The Wall Street Journal reported Wednesday that the White House will propose waiving those interest payments for two years. The Journal also said the federal government would propose to more than double the amount of employee wages that are subject to unemployment taxes.
Then there is the $634-to-$820 million question. Washington has not established a repayment deadline but the federal loan rate increases each year principal goes unpaid. Butler has asked for a legal opinion about whether the state can issue bonds to retire the debt. The state pays about 4% on federal loans and Butler said state bonds could be sold for perhaps half that rate.
“We would save millions of dollars in interest,” Butler said. “We have to be very careful about paying this back. If we’re irresponsible, if we don’t make the payments as soon as possible, our businesses are on the hook for this money and the rates will increase dramatically on the federal side.” Butler said benefit reductions are not an option; “That’s off the table.”
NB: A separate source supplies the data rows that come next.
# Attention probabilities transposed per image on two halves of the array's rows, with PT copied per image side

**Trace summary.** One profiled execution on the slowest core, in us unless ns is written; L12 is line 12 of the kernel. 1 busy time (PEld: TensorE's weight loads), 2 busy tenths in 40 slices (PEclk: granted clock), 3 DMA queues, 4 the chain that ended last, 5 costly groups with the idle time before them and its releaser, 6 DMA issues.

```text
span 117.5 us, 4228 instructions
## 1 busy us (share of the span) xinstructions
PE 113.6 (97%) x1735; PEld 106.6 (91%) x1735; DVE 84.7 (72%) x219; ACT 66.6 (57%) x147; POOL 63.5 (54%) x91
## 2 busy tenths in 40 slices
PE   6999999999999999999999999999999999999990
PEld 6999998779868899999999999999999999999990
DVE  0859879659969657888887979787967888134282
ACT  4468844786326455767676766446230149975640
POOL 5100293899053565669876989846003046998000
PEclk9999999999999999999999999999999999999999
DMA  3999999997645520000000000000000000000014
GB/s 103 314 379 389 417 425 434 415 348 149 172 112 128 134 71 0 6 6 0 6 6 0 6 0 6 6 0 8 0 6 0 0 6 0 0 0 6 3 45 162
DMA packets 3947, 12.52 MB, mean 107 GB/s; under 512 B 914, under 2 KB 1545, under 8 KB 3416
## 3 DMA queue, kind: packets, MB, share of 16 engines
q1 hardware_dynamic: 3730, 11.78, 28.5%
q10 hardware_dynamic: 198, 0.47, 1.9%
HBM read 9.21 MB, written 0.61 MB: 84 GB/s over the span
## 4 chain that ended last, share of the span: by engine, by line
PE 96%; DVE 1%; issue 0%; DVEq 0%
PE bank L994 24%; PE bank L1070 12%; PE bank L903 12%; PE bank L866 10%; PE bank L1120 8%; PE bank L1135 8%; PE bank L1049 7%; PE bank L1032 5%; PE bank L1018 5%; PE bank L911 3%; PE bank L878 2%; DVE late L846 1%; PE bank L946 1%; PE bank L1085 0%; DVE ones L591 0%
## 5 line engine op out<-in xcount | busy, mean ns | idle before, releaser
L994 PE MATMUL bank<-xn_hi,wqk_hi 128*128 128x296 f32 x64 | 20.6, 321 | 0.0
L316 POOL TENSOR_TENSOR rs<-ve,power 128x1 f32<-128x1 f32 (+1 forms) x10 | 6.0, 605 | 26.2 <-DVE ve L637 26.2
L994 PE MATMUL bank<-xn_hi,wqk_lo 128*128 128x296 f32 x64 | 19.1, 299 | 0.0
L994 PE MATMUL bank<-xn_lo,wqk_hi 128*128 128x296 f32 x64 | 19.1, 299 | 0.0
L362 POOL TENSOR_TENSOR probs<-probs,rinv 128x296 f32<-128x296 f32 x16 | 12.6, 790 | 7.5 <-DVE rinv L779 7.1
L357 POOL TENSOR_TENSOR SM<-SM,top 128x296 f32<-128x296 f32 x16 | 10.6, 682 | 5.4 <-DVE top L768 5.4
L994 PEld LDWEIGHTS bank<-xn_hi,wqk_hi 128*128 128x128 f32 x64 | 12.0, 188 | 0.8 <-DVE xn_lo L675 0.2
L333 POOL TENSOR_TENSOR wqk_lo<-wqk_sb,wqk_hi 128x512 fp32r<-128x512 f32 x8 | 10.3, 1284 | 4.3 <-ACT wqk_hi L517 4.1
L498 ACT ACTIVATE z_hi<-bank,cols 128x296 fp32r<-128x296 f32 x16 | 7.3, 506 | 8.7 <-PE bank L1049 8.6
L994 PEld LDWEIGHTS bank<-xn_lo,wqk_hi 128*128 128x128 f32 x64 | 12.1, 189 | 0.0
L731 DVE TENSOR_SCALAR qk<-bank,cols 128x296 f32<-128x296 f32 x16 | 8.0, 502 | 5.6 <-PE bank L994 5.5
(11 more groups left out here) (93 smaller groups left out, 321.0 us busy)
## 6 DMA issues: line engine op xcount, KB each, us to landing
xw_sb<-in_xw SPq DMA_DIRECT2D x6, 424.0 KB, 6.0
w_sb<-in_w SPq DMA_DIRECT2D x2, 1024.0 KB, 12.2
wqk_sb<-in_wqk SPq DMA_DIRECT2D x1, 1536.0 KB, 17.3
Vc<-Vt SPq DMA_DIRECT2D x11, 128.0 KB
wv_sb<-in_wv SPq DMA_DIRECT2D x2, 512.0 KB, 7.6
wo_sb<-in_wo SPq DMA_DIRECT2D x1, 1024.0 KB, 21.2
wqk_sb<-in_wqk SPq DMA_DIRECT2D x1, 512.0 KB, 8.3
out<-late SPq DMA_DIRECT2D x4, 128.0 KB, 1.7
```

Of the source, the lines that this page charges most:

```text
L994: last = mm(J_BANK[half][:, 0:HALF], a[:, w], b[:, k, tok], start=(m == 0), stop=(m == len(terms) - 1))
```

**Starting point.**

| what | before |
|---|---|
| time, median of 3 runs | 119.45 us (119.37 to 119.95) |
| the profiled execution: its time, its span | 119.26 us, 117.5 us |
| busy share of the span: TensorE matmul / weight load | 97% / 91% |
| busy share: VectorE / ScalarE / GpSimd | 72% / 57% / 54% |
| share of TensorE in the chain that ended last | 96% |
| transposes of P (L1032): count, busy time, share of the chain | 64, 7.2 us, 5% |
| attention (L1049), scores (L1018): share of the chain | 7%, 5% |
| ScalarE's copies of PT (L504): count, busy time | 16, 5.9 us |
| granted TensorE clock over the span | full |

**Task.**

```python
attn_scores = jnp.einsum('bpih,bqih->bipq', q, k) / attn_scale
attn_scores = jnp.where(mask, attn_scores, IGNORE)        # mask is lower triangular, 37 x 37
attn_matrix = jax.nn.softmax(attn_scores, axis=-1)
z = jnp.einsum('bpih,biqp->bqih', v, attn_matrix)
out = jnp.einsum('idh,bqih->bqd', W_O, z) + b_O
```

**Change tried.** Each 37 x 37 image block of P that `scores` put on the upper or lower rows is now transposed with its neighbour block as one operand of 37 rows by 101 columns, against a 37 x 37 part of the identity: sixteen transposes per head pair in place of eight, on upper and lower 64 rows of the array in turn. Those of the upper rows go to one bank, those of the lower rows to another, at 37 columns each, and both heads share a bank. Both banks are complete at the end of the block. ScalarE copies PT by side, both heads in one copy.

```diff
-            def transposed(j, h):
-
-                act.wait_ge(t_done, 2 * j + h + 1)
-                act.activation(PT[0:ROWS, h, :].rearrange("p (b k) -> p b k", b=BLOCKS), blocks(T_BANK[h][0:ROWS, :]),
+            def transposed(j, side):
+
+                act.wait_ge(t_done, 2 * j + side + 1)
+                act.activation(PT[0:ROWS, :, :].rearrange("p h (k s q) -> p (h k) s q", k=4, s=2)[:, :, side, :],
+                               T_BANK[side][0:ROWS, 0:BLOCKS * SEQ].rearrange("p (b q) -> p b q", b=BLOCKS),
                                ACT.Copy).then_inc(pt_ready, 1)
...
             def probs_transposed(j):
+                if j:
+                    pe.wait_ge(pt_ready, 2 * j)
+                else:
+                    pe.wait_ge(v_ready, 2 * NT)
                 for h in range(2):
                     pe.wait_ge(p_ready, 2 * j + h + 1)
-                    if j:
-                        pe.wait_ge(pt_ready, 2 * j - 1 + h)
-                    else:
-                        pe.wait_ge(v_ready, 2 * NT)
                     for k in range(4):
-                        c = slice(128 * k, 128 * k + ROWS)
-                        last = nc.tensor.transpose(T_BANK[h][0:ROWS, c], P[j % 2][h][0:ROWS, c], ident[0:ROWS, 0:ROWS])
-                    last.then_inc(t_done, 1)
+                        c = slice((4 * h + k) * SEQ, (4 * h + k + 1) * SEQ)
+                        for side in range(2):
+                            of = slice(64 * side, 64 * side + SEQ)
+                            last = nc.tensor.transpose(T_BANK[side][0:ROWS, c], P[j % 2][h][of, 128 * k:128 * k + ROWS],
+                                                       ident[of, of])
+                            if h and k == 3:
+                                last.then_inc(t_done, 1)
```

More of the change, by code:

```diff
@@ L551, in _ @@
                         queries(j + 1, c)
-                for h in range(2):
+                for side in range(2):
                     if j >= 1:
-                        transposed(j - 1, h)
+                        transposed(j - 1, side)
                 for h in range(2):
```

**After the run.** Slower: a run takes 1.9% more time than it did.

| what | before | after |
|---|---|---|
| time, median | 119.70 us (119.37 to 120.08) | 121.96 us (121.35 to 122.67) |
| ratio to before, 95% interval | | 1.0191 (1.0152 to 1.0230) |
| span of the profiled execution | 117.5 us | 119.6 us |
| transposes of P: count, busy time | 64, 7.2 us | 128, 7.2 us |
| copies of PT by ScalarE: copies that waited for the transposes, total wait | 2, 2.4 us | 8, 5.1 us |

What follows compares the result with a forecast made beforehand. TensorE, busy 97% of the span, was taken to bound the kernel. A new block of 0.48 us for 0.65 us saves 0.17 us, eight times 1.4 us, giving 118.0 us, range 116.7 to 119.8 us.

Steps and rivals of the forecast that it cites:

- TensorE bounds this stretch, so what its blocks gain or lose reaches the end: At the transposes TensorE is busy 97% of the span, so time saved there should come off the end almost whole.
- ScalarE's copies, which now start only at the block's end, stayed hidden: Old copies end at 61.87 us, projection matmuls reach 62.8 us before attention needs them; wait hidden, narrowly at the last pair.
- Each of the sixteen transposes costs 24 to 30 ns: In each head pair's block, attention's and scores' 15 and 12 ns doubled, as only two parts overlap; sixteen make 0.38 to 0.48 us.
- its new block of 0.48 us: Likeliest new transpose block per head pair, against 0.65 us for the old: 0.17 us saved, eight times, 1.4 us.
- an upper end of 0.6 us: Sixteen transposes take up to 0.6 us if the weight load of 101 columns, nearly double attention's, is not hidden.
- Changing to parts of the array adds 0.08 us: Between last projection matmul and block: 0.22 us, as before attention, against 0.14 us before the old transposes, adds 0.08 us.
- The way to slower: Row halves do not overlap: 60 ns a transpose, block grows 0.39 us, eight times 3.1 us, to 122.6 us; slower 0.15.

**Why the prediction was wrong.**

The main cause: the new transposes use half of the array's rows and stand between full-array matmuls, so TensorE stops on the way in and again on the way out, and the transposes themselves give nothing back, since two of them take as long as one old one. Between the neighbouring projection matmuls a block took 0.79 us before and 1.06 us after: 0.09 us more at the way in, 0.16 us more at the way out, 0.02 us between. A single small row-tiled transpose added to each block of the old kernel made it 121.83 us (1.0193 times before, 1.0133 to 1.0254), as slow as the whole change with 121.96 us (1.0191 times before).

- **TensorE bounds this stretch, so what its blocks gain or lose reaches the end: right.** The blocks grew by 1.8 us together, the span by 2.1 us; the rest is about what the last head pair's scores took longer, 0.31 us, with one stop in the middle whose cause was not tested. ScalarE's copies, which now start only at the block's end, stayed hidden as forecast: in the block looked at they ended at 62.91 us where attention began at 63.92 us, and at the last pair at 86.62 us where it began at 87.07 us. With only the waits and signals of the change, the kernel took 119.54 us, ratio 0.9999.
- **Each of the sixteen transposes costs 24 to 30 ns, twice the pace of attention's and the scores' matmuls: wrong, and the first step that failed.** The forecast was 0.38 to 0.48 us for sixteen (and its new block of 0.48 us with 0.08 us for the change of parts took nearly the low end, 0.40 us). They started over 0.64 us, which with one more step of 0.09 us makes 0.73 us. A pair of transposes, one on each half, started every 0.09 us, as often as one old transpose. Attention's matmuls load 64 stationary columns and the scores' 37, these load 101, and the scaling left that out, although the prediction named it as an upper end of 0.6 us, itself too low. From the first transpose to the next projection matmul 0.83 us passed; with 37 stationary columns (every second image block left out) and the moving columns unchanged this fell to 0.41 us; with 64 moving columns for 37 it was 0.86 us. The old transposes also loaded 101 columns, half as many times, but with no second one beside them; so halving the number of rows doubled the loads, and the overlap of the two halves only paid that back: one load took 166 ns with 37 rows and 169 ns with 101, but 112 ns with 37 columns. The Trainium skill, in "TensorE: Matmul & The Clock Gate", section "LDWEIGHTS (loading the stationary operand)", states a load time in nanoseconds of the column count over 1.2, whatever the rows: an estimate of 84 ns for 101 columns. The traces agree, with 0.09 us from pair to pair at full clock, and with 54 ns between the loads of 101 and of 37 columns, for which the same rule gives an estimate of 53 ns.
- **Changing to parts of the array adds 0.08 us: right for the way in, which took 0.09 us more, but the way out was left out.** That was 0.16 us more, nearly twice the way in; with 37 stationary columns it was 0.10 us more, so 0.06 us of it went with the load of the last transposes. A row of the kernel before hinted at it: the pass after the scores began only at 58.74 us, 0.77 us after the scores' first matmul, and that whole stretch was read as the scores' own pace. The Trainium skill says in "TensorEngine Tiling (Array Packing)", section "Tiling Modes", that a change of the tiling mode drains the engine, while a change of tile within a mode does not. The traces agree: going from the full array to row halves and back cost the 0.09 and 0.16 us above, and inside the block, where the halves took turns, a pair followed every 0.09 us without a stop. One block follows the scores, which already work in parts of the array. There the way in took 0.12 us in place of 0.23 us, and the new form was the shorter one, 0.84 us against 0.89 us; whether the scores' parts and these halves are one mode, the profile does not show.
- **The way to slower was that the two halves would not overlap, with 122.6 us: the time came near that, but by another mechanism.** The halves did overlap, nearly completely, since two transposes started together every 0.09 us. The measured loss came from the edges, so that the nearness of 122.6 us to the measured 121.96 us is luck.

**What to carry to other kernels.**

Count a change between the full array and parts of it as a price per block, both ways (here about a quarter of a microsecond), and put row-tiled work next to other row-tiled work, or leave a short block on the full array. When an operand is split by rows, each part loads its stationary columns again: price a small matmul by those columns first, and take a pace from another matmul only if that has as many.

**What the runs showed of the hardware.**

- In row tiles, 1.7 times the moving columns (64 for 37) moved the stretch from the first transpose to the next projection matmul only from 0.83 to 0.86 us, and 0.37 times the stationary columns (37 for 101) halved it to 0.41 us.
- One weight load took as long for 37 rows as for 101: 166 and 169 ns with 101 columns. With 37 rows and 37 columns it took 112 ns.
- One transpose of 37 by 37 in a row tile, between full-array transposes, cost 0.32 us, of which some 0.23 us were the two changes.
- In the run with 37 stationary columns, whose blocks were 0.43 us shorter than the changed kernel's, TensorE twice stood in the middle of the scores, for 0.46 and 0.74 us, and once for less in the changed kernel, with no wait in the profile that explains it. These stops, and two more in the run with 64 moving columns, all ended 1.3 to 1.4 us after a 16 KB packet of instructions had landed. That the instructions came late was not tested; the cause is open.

Georgia must also decide how much reserve to maintain when the trust fund is solvent. Today’s economy is more volatile than forty or twenty years ago. The choices will include whether to raise rates paid by employers so the fund can withstand any downturn or choose solvency for most needs with a choice to borrow federal funds again during an economic collapse.
Butler said he would like to convene “a fairly large tent from the private sector” to think about a system that “needs some basic tweaks.” He added, “This is not something that we want to tackle right now but it is something we do want to take a look at (to create) the most fair, most sound system with the least amount of burden on Georgia businesses.”
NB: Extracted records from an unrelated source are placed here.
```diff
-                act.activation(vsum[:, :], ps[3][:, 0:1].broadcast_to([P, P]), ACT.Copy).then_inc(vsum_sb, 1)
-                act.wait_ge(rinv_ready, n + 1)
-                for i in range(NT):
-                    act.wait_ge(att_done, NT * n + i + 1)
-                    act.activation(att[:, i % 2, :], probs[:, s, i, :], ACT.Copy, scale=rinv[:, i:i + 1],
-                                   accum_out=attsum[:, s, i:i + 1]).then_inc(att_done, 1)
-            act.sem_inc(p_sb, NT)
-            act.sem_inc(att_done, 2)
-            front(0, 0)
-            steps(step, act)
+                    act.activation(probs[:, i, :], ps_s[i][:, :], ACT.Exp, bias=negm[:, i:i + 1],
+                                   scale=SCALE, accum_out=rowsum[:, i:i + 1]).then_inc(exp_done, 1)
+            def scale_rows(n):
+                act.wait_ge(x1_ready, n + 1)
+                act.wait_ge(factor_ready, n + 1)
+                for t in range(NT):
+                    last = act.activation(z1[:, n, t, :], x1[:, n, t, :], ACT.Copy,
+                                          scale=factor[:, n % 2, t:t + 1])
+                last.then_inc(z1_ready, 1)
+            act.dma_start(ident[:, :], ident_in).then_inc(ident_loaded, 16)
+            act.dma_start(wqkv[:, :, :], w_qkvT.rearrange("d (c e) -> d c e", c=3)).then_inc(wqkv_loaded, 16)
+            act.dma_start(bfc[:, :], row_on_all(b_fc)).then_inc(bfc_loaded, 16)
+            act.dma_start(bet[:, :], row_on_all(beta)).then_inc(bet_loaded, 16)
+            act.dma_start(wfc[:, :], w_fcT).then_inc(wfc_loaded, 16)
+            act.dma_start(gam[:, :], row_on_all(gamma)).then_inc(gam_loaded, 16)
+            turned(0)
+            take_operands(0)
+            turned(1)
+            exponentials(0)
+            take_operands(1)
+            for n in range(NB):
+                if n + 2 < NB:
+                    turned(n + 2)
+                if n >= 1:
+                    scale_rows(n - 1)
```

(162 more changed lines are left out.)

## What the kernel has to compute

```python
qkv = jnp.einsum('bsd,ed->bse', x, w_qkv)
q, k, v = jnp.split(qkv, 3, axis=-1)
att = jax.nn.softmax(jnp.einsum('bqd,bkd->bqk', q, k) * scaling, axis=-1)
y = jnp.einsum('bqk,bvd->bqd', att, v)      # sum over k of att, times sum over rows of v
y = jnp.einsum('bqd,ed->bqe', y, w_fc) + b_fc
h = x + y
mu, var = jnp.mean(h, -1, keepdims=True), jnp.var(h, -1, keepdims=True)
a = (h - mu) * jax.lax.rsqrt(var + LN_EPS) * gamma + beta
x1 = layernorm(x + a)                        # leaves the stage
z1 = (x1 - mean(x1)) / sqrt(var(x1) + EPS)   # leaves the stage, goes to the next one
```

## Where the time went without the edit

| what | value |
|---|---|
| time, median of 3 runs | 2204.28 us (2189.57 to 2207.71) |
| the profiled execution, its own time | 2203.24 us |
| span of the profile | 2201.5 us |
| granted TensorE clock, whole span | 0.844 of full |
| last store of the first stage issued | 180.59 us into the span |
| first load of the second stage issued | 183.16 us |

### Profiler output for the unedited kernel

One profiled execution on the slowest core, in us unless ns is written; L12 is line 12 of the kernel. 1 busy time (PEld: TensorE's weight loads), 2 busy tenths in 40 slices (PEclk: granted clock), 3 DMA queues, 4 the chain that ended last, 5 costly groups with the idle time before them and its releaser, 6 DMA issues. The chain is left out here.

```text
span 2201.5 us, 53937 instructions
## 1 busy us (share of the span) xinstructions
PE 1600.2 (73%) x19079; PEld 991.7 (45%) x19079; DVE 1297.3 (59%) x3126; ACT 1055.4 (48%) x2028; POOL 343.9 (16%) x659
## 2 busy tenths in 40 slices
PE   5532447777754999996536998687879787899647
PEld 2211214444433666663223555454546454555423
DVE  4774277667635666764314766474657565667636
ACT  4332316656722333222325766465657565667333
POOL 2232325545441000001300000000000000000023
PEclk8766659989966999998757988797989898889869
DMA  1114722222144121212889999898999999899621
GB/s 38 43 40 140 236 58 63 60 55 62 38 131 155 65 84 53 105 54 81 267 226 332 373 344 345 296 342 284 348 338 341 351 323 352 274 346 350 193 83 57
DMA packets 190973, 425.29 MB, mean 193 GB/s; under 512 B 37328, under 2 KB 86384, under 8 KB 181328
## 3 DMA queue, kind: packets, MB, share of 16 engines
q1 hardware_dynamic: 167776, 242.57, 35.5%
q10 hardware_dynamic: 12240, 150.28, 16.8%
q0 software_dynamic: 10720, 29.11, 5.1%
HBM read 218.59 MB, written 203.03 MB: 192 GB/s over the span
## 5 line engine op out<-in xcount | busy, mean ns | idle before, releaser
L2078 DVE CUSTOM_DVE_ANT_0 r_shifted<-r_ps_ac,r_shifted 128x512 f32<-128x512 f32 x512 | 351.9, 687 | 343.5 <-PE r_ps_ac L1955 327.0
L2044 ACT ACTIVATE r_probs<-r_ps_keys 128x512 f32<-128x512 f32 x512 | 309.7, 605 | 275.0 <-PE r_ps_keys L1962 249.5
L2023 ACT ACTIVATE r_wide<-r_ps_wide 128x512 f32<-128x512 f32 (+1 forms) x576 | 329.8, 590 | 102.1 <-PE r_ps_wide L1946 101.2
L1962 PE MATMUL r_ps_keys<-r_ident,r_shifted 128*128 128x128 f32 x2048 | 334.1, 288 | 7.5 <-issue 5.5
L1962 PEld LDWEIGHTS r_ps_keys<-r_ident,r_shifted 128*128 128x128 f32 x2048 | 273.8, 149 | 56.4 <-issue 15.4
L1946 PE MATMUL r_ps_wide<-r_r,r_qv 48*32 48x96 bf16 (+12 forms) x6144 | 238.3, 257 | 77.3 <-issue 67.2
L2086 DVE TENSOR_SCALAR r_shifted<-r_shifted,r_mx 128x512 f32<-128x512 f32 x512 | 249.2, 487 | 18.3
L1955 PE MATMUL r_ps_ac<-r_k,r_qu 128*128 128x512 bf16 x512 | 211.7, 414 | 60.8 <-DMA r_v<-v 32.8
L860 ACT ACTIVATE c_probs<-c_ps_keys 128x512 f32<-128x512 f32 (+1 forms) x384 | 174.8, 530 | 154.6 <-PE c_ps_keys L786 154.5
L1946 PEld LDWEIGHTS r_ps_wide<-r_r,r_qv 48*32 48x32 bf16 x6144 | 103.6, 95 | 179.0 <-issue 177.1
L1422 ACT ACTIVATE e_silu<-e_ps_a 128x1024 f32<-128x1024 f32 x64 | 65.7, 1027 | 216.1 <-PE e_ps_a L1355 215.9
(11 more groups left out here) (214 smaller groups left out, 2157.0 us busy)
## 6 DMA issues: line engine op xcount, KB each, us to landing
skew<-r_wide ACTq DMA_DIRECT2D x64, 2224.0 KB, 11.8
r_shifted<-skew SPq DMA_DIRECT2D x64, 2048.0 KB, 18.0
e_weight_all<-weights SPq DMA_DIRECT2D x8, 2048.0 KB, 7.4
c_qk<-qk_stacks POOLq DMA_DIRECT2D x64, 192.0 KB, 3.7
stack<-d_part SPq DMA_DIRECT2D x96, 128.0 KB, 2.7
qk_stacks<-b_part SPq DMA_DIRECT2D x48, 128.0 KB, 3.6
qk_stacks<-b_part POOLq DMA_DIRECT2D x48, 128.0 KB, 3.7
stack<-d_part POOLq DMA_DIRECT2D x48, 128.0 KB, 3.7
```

Georgia Unemployment Rate: 10.2%
National Unemployment Rate: 9.0%
December 2009 Long-Term Unemployed: 168,200
December 2010 Long-Term Unemployed: 252,200
November 2010 Statewide Payroll Jobs: 3,849,000
December 2010 Statewide Payroll Jobs: 3,827,000
December 2009 Initial Claims: 100,896
December 2010 Initial Claims: 75,635
Source: Georgia Department of Labor
Mike Klein is Editor at the Georgia Public Policy Foundation.